Creative Inspiration
Creative inspiration can come in many forms and from many different directions. About thirty years ago as I began my career studying Pharmacy and medicine, I was surprised as I studied the mechanism of action for various medications that in some cases, we just didn’t know why a drug worked. I had to reread and think about that. It had not occurred to me that there is still so much about the human body and the medical field that we don’t know or don’t yet understand. I found this to be very thought-provoking. I had assumed, as a young twenty-year-old student that I would just be learning from books how everything works, not that we wouldn’t necessarily understand how everything works. This really opened my mind to questioning the things that we read in our textbooks rather than taking everything that we are taught as fact.
As I continued through school, learning about all the medications that we use to solve all the health problems that we have, I continued to challenge myself to look at things from a different angle. Seeing patients with five to ten medications all doing various manipulations to their body’s systems didn’t seem like the right answer. The more I studied the body and how amazing it is, the more I felt that the answer isn’t in taking medications that manipulate the body to temporarily solve its problems. The answer is having the body’s cells be able solve those problems on their own. It’s a nice thought, but not something that we currently know how to do. The more that I studied the effects of diet, and looked at alternative methods of treatment for diseases such as cancer the more I came to believe that the treatments and medications we have today are the best we can do right now, but the true answers are yet to be discovered.

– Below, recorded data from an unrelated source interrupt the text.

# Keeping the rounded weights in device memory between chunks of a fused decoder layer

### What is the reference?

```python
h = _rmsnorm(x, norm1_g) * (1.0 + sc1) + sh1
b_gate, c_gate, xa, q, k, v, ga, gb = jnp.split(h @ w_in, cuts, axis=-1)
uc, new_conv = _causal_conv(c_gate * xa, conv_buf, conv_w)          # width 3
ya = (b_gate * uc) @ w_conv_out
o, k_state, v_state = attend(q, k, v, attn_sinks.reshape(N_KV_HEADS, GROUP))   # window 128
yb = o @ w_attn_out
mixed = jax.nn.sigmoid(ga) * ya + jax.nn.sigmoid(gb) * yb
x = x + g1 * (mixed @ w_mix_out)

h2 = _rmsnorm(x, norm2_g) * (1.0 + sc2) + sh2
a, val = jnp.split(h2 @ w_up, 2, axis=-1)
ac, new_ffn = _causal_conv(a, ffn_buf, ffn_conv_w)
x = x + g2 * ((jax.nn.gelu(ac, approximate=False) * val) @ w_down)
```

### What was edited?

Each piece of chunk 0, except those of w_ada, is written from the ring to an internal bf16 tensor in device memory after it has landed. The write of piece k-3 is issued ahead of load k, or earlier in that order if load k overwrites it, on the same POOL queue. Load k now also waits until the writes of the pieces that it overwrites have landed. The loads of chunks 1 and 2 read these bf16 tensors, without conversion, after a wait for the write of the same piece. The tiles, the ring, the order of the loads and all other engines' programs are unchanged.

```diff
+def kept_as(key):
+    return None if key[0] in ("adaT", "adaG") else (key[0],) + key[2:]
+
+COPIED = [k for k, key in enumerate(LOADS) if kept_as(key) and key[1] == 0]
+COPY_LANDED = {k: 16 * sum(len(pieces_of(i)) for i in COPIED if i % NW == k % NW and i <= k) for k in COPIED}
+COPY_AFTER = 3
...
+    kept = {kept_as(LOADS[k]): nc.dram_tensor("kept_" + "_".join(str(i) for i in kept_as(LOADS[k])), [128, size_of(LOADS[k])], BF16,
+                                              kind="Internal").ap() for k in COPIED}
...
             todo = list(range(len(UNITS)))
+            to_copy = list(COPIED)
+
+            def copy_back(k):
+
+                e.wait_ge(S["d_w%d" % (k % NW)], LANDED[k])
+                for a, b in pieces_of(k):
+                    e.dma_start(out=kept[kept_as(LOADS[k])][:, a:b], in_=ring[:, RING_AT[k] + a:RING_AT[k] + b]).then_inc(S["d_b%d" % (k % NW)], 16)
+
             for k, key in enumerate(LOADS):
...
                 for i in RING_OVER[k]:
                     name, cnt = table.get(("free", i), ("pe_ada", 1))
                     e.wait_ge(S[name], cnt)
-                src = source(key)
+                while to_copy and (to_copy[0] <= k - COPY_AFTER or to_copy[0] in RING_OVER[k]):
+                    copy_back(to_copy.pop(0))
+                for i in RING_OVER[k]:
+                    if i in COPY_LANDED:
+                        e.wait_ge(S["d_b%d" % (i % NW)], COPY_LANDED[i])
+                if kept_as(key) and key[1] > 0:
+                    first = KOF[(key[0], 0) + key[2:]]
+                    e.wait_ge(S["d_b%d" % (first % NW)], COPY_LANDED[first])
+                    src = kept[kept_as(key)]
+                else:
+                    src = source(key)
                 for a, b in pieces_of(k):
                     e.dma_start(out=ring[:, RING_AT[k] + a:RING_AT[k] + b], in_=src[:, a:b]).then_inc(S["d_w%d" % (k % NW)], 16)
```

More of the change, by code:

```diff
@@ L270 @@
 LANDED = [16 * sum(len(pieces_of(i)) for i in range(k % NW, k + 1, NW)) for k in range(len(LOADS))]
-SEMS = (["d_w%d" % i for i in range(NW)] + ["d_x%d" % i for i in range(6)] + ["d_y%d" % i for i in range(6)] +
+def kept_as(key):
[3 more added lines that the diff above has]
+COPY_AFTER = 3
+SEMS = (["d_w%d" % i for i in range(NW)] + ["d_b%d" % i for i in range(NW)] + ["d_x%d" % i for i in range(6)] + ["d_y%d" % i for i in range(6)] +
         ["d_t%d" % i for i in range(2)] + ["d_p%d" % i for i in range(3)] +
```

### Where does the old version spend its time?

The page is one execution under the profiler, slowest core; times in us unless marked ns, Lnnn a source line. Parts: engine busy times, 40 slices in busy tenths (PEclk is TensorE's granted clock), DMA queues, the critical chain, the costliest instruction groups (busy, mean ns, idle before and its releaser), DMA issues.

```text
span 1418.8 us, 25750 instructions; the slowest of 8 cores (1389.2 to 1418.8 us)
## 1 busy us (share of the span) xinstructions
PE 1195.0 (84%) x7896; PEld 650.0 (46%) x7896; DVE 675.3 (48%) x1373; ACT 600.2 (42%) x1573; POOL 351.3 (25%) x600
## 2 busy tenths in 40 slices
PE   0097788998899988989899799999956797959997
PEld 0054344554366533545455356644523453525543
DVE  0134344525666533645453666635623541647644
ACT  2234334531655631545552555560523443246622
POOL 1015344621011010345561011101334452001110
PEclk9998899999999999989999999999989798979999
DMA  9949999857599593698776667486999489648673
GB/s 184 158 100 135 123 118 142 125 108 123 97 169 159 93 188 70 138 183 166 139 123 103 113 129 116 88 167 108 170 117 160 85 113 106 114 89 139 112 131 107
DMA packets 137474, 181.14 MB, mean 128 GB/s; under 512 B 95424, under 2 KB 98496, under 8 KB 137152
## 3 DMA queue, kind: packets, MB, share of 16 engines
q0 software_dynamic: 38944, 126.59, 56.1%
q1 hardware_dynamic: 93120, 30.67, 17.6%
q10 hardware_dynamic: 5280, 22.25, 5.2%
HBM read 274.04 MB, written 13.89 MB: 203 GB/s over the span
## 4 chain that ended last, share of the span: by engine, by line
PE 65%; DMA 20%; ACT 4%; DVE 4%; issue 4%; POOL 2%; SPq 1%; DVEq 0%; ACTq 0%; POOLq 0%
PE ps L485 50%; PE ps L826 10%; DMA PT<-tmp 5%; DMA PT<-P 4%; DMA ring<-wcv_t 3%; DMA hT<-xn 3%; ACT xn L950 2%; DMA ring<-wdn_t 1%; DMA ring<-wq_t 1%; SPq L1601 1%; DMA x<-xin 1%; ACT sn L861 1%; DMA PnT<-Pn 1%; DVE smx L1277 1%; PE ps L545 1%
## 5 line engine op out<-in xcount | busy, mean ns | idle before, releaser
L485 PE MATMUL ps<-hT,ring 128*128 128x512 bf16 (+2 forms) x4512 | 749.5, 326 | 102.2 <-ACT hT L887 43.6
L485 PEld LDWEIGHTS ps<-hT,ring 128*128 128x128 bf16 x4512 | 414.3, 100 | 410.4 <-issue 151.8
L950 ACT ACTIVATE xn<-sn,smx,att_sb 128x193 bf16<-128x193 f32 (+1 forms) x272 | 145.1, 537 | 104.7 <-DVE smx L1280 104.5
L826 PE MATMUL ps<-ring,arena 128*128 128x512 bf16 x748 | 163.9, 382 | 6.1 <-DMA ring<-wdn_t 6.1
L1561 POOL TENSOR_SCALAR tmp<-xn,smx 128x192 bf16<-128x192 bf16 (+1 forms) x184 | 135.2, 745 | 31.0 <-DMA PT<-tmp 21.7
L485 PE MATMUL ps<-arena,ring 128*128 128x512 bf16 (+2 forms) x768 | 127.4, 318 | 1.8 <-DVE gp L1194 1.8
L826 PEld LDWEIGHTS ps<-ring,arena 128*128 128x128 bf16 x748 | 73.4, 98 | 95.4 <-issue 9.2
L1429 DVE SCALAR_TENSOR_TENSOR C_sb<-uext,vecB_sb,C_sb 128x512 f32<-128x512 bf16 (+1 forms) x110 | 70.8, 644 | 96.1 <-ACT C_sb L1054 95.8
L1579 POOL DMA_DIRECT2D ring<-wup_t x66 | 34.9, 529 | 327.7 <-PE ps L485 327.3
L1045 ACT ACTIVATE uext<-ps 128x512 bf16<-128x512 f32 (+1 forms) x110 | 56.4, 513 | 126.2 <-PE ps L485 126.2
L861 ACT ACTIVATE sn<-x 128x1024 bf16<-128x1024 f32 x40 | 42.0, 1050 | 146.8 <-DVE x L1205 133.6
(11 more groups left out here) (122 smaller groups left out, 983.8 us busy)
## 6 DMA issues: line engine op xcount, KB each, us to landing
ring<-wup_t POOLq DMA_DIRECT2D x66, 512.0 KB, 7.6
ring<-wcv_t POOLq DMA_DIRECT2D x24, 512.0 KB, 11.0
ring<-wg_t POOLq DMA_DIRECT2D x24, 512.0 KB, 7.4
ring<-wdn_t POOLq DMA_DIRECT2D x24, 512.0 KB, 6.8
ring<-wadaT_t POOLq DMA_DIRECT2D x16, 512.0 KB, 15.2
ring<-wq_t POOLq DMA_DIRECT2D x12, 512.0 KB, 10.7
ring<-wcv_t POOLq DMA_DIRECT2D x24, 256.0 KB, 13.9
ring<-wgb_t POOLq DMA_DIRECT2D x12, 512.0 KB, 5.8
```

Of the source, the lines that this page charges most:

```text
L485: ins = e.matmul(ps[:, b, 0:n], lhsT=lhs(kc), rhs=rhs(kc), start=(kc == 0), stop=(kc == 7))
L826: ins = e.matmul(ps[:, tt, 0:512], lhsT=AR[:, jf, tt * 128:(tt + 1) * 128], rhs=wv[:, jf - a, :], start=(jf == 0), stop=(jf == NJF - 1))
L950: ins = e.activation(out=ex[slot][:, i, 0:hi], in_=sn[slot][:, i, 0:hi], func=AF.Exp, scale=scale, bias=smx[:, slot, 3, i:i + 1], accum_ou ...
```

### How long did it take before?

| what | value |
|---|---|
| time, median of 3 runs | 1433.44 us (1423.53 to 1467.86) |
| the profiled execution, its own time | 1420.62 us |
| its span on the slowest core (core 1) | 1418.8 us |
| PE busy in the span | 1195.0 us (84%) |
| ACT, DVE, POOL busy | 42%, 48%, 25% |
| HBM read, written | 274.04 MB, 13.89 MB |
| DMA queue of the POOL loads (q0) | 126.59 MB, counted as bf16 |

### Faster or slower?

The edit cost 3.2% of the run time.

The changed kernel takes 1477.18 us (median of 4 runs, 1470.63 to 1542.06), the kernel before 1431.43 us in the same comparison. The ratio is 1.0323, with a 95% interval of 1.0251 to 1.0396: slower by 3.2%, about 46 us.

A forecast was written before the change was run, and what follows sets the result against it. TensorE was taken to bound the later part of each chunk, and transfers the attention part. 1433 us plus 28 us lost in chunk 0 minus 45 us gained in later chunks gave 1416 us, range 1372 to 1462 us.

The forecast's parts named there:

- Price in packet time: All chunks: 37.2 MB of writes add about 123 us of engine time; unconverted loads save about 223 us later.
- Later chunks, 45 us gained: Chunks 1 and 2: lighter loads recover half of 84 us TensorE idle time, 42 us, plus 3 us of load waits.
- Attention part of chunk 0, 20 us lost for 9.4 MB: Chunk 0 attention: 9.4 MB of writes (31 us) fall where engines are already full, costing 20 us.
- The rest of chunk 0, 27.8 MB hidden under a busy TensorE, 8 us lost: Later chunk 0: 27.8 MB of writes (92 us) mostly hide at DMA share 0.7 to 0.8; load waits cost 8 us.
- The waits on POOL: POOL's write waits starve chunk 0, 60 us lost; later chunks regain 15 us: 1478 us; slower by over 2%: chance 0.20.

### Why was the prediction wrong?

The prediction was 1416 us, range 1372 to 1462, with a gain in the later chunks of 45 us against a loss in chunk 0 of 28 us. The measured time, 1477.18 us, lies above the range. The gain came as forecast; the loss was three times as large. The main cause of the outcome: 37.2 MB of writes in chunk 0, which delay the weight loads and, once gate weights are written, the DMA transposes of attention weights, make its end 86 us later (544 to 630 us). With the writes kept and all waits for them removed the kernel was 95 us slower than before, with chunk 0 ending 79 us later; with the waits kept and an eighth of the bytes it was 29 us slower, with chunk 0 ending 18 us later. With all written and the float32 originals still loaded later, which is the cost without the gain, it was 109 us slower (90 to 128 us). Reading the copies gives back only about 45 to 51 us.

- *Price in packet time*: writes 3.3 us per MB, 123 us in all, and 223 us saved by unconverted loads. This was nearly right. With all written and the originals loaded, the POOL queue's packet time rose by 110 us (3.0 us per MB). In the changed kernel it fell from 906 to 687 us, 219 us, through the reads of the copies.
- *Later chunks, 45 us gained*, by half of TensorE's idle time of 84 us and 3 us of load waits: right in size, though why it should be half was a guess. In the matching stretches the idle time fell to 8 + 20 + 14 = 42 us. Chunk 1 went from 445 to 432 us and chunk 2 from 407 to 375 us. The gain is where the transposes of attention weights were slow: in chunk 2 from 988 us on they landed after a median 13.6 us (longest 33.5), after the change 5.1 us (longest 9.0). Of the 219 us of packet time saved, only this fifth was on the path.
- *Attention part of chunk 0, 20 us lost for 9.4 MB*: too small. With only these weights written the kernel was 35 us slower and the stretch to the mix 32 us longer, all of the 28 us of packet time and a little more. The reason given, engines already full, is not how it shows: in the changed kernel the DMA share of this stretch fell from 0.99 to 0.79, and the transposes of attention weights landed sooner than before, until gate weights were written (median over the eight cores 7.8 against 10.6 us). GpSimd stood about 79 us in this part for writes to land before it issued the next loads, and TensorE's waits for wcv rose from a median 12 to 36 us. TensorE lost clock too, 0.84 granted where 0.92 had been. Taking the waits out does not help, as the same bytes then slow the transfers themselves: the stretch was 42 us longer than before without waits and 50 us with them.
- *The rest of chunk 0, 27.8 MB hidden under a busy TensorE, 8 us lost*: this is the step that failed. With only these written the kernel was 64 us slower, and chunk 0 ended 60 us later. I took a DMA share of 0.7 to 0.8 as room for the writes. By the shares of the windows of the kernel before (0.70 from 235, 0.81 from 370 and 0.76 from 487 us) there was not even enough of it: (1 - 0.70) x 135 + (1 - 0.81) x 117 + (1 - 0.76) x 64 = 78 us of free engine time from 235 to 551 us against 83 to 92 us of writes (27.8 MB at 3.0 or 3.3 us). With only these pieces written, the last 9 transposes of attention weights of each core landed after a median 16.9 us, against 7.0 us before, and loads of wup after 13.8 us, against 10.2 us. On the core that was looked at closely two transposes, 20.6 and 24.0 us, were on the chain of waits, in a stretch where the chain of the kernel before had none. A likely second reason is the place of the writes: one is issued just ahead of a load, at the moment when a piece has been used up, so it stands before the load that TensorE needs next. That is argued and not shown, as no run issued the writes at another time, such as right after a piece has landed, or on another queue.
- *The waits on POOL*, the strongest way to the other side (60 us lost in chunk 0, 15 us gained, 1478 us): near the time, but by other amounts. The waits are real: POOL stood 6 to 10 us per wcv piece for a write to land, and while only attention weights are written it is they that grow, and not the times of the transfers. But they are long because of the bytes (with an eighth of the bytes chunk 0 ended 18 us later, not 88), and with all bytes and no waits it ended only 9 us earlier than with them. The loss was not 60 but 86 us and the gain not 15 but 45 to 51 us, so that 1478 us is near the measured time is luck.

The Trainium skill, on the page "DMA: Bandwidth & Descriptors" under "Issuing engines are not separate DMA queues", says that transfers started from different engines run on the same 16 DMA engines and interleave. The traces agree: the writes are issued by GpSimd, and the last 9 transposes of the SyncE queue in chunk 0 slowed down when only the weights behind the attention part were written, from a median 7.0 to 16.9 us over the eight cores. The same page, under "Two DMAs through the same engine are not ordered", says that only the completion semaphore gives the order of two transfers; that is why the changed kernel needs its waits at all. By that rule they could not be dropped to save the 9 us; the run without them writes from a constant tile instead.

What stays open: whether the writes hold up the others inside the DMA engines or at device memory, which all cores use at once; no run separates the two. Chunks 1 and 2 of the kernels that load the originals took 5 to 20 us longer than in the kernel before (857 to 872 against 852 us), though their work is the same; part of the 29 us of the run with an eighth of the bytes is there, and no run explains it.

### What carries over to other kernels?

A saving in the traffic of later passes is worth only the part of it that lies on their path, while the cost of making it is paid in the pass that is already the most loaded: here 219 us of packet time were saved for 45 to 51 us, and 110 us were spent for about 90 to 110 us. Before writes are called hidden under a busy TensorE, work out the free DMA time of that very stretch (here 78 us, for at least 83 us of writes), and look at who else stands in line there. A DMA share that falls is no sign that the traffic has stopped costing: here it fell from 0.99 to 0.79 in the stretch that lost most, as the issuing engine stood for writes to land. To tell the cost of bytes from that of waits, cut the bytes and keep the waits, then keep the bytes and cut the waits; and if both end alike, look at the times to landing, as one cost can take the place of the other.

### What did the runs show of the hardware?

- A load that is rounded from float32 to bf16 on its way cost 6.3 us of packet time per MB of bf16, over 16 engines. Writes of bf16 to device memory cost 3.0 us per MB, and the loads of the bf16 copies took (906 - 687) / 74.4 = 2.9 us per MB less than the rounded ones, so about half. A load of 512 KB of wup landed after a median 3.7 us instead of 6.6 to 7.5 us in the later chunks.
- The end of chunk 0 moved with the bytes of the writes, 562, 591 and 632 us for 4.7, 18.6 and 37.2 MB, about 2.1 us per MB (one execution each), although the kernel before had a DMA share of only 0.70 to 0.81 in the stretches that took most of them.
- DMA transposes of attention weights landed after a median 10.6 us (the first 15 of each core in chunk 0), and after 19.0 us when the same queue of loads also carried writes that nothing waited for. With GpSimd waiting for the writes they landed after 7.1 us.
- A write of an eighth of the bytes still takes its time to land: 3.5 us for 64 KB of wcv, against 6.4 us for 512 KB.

In my medical history class, my thoughts were further reinforced. We learned about some of the medical procedures being used just one hundred years earlier. I found myself thinking and almost laughing about how little they knew back then and how some of the medical practices they used were doing more harm than good. After moments of reflection, I realized that the same things were going on now. In less time, I bet 50 to 60 years, we will be looking back at this age of medications and laughing about how much we just don’t understand today, and in many ways doing more harm than good.
So how does this happen, how do our cells become able to heal themselves? Is this a question that can be answered by science or by medicine, or are we not yet evolved enough to answer the question?